A inflação não deve dar trégua para o brasileiro até o início do segundo trimestre de 2022, com índices mensais na casa de 1% até janeiro e fevereiro. "A inflação vai continuar batendo à nossa porta até abril do ano que vem", prevê o coordenador de índices de preços da Fundação Getúlio Vargas (FGV), André Braz. O alívio, segundo o economista, deve começar a ser sentido no bolso do consumidor com o fim da bandeira escassez hídrica na conta de luz, prometida pela Agência Nacional de Energia Elétrica (Aneel) a partir de maio. A seguir, os principais trechos da entrevista.
Como o sr. avalia a alta de 1,25% da inflação registrada em outubro?

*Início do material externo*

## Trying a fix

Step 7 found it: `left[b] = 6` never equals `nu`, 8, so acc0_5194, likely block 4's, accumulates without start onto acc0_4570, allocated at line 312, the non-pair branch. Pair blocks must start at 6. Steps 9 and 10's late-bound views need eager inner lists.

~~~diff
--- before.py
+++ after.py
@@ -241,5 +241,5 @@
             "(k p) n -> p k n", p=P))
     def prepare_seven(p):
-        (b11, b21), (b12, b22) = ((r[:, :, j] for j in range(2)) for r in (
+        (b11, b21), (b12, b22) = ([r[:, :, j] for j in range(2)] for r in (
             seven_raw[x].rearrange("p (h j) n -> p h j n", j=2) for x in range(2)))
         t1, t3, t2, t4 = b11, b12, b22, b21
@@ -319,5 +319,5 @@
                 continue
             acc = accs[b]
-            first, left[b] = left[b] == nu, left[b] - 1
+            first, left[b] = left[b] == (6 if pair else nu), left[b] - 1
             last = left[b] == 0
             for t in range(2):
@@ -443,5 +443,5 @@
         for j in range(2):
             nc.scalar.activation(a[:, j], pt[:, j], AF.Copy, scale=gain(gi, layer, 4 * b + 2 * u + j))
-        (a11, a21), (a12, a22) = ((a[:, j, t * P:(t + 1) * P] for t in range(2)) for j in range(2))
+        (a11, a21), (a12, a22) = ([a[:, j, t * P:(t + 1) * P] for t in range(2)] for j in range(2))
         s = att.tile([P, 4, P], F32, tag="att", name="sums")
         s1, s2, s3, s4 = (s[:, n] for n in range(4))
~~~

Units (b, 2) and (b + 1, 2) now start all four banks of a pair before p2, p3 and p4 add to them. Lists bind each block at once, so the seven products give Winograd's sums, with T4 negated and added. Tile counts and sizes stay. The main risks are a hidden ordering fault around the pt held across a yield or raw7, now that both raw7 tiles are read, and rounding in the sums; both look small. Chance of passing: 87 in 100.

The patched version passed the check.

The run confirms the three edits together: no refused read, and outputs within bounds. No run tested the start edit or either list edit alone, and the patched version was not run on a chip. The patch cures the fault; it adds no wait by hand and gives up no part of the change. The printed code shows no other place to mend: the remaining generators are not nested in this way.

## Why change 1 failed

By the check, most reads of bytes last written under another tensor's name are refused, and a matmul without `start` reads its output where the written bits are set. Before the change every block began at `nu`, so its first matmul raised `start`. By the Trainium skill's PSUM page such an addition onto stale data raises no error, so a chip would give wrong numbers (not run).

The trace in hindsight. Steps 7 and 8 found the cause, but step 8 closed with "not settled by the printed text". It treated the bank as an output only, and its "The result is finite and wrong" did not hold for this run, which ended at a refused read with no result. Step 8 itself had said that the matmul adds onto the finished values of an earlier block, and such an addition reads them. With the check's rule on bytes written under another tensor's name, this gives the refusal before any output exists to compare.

Ficou acima do esperado. Eu projetava algo em torno de 1%, mas tivemos algumas surpresas. Os serviços de táxi por aplicativo, por exemplo, subiram 19%. Uma alta dessas é muita coisa, ainda que se justifique por causa do aumento dos combustíveis. Também houve aumentos das passagens aéreas, já sinalizado no IPCA-15, refeição fora de casa, lanche. É a combinação da alta dos alimentos, com energia elétrica e também a volta das pessoas às lojas, o que ajuda a promover os repasses de aumentos de custos para os preços.
No IPCA de outubro houve alta em todos os grupos. Isso mostra descontrole?
Não. O descontrole inflacionário impõe um ritmo de reajustes muito mais forte do que o atual. O que há é um contágio. Os aumentos de preços dos combustíveis e da energia elétrica ajudam a espalhar a inflação para praticamente todos os grupos de preços. Ainda que a energia elétrica tenha concentrado seu efeito máximo na inflação de setembro, existem reflexos indiretos que contaminam a prestação de serviços, a produção industrial. No caso da alta do diesel, é a mesma história. Também tivemos uma crise hídrica que não só afetou a conta de luz, mas também trouxe problemas para o campo, com quebra de safra de cana e derivados, no caso do etanol. Isso tem efeito sobre a gasolina, porque 27% da gasolina é álcool anidro.
Até quando teremos índices de inflação tão elevados?
Acho que a inflação vai continuar batendo à nossa porta até abril do ano que vem. A partir de maio, com a ajuda da energia elétrica, ela começa a desacelerar. A queda no preço da energia elétrica foi prometida pela Aneel (Agência Nacional de Energia Elétrica) a partir de maio, com o fim da bandeira de escassez, que é a mais cara. A imposição dessas bandeiras fez a energia elétrica subir quase 30% neste ano. Tirando esse impacto, desoneramos a cadeia produtiva: fica mais barato produzir, prestar serviços e o consumidor terá uma conta de luz menor. Enquanto os energéticos (eletricidade e combustíveis) estiverem subindo, isso vai pressionar o IPCA. E esses aumentos não vão parar em outubro. Temos aumentos contratados para novembro, porque, no final do mês passado, o governo anunciou reajuste do diesel e da gasolina. Ambos vão continuar botando lenha na fogueira, com efeitos diretos e indiretos. Vamos ter um novembro bem inflado, com taxa em torno de 1%.
Teremos inflação mensal na casa de 1% até abril?
Acredito que a inflação mensal na casa de 1% vai durar até janeiro, fevereiro. Em dezembro, a demanda será mais forte por conta do pagamento do 13.º salário, mesmo com a economia mais fraca. Janeiro é um mês de férias, com gastos em viagens. Em fevereiro, a pressão virá de tarifas públicas importantes, como transportes coletivos, e das mensalidades escolares. Com o resultado de outubro, como fica a previsão para o ano? Estava prevendo uma inflação de 9,5% para 2021. Mas com esses resultados, acho que pode chegar próximo de 10%.
Com esse resultado de outubro, o Copom (Comitê de Política Monetária do Banco Central) deve subir mais de 1,5 ponto os juros na próxima reunião?
Acredito que já deveria ter feito isso na reunião passada. O resultado de outubro mostra uma persistência maior da inflação e acho que há maior chance de que ele faça um aumento maior. E, quanto maior o aperto monetário, menor a chance de crescermos de forma robusta no ano que vem.
É factível atingir a meta de 3,5% para o ano que vem?
É muito difícil que a meta do ano que vem seja atingida, exatamente pela forma que o governo escolheu para conduzir a sua política fiscal. Para 2022, acho que uma inflação em torno de 5% está muito mais alinhada com a realidade atual do que uma inflação de 3,5%.
As informações são do jornal O Estado de S. Paulo.